= SUPPLIED ENTRIES =
====

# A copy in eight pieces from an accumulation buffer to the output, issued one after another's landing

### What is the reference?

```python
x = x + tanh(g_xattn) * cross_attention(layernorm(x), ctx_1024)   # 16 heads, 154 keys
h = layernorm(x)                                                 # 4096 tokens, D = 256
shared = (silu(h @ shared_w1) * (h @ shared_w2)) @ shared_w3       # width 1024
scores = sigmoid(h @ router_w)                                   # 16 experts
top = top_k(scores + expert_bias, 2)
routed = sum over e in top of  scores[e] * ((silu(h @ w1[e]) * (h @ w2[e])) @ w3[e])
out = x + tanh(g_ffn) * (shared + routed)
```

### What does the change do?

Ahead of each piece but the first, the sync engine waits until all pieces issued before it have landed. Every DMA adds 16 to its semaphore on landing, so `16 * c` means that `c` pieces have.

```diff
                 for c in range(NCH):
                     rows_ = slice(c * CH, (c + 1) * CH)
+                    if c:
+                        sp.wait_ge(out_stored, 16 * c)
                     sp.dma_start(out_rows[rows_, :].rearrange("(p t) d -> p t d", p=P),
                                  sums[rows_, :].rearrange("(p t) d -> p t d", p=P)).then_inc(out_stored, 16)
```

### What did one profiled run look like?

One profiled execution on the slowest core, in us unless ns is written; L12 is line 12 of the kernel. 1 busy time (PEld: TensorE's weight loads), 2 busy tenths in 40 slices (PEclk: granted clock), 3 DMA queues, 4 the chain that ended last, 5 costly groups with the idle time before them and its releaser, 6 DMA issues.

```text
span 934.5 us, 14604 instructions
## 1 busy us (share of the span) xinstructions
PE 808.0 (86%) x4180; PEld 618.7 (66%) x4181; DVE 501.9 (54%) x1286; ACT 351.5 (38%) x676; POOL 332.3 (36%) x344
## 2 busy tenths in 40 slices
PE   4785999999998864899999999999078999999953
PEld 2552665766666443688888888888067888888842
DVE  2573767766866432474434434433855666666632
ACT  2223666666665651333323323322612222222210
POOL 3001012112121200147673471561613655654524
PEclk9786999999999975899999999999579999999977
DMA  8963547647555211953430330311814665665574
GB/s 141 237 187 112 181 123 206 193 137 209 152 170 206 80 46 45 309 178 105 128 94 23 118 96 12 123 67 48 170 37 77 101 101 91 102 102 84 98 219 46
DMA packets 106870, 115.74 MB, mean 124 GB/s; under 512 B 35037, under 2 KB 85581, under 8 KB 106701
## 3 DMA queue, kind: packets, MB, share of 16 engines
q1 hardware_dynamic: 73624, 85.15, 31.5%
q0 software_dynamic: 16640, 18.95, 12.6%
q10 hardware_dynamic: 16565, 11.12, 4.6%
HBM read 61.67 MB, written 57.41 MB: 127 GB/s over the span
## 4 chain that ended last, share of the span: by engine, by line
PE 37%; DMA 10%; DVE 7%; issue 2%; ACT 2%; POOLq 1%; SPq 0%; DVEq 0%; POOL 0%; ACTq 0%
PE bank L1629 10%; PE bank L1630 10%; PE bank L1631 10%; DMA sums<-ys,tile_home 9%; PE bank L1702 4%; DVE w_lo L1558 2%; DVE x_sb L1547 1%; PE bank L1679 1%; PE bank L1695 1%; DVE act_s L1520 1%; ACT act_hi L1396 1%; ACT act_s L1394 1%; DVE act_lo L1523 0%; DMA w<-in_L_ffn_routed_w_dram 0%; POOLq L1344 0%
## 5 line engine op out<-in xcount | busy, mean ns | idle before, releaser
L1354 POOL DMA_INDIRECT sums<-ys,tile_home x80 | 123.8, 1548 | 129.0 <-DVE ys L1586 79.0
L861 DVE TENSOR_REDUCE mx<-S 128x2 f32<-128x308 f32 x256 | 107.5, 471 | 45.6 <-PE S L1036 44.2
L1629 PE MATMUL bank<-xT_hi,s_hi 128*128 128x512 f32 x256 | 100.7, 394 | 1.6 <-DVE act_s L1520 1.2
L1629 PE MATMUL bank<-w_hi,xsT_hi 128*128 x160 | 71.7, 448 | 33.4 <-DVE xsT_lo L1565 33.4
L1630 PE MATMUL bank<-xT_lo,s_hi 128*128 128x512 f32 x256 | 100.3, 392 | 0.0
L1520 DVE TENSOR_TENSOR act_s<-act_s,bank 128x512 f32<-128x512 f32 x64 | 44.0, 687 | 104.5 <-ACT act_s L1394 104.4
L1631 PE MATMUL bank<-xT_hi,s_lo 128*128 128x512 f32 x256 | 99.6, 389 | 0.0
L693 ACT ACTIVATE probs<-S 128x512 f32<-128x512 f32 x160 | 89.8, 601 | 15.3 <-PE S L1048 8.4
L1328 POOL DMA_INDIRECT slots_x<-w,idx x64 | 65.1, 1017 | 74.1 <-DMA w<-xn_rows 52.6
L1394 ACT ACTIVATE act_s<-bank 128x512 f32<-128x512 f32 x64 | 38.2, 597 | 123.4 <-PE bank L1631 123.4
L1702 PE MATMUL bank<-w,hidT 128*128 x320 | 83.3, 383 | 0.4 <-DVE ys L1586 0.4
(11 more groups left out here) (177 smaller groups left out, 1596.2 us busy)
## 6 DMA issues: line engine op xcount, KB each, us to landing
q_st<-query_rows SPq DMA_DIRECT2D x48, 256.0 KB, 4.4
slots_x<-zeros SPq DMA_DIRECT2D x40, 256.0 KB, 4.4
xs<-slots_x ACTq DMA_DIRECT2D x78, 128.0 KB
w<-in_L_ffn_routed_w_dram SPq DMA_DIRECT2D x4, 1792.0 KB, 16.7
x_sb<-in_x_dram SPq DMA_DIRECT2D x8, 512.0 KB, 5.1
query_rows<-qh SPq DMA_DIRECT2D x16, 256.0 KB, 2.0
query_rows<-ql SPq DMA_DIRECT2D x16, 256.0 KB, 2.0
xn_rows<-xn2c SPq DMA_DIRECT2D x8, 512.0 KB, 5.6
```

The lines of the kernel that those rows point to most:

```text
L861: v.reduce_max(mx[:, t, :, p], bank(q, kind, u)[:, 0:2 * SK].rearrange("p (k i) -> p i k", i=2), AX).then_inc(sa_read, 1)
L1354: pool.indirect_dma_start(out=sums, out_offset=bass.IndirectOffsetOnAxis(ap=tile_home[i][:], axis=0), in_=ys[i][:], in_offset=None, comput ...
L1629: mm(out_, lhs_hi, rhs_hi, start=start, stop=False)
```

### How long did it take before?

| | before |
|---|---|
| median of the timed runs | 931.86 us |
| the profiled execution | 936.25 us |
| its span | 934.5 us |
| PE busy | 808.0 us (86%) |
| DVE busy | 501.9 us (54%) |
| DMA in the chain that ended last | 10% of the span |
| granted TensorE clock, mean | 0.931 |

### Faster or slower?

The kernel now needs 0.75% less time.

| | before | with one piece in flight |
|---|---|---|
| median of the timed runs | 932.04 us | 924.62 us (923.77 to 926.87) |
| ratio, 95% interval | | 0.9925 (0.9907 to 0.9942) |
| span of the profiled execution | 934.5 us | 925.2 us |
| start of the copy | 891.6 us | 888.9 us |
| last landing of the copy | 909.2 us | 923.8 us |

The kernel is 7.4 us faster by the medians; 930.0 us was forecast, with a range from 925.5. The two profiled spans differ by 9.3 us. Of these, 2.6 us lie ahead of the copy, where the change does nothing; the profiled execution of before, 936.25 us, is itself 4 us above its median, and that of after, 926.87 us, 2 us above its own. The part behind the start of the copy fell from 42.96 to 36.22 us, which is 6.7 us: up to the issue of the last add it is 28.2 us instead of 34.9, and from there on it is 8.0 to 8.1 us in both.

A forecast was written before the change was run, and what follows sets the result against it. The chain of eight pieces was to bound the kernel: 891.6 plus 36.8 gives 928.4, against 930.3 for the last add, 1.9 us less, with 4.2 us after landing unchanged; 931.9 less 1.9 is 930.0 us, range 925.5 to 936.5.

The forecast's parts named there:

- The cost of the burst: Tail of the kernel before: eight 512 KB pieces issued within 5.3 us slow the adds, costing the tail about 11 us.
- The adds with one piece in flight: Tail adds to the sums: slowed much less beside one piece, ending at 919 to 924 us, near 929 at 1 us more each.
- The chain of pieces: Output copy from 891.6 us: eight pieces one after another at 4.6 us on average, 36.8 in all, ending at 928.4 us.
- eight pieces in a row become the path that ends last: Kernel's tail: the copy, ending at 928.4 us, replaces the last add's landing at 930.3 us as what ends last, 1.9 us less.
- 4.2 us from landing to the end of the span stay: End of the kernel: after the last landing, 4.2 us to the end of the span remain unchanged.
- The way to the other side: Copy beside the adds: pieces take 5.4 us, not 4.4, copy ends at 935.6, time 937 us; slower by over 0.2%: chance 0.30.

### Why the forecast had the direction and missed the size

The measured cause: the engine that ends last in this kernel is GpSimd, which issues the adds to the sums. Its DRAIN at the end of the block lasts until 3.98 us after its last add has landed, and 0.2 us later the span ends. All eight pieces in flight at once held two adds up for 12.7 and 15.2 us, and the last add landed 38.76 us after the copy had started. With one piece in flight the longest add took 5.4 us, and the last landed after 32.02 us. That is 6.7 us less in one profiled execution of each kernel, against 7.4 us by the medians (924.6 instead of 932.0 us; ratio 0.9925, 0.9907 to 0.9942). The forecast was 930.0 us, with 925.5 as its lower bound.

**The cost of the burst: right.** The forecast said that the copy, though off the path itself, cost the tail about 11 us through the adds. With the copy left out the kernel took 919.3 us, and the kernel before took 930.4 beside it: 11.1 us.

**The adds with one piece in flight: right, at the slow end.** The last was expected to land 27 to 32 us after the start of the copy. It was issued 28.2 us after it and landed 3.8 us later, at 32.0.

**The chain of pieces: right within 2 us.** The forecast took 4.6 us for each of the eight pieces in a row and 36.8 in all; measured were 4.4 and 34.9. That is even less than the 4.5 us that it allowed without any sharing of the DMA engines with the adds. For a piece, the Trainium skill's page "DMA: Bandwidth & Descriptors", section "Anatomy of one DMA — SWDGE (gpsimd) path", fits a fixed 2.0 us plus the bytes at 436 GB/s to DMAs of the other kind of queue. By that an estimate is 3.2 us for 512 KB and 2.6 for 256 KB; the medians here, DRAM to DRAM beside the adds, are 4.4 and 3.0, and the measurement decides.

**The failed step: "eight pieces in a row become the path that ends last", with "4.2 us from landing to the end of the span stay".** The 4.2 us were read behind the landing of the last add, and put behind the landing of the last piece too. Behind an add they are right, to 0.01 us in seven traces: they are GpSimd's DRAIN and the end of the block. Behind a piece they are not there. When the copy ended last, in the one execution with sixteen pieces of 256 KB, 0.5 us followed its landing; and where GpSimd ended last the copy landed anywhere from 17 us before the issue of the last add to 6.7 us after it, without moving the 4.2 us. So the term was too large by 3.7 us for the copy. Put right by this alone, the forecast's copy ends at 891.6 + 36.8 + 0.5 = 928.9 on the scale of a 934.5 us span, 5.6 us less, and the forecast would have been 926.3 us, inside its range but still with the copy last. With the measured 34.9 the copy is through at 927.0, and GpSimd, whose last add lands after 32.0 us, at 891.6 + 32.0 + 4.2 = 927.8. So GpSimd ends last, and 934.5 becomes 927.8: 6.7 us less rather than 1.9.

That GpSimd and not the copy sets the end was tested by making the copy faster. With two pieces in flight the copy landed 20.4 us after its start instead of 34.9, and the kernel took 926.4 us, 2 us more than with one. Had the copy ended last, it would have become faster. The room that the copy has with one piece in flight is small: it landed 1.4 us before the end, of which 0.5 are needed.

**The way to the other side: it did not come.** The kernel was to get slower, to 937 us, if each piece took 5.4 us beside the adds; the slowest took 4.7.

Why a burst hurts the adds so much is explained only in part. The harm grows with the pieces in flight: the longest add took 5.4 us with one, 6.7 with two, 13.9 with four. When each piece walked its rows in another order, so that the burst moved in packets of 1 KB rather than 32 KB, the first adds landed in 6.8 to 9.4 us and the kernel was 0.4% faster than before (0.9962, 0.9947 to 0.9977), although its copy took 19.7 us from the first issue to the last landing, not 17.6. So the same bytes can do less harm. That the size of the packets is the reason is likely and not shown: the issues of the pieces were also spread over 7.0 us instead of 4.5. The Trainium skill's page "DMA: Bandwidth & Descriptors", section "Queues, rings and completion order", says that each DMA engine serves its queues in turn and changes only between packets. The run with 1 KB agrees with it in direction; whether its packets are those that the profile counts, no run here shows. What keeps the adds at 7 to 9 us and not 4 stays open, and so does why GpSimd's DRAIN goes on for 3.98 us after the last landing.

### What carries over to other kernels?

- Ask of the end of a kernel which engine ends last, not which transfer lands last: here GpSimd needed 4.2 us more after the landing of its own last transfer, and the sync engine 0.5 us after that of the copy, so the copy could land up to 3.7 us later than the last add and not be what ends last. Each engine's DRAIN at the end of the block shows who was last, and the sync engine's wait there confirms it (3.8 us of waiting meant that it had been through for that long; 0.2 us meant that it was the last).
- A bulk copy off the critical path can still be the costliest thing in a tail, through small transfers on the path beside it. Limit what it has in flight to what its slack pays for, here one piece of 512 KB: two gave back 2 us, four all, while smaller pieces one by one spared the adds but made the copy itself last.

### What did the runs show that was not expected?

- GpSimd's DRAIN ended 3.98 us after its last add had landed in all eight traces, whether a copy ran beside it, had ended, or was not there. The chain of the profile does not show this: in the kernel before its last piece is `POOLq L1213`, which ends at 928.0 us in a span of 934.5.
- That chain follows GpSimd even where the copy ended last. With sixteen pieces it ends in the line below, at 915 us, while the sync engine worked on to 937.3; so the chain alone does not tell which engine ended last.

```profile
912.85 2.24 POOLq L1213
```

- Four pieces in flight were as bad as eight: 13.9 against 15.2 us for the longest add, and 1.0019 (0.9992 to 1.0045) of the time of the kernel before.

====

= WHAT THIS TASK INVOLVES =
Your job is to return all lines above that hold the word "granted".

= PROBLEM SOLUTION =
One profiled execution on the slowest core, in us unless ns is written; L12 is line 12 of the kernel. 1 busy time (PEld: TensorE's weight loads), 2 busy tenths in 40 slices (PEclk: granted clock), 3 DMA queues, 4 the chain that ended last, 5 costly groups with the idle time before them and its releaser, 6 DMA issues.
| granted TensorE clock, mean | 0.931 |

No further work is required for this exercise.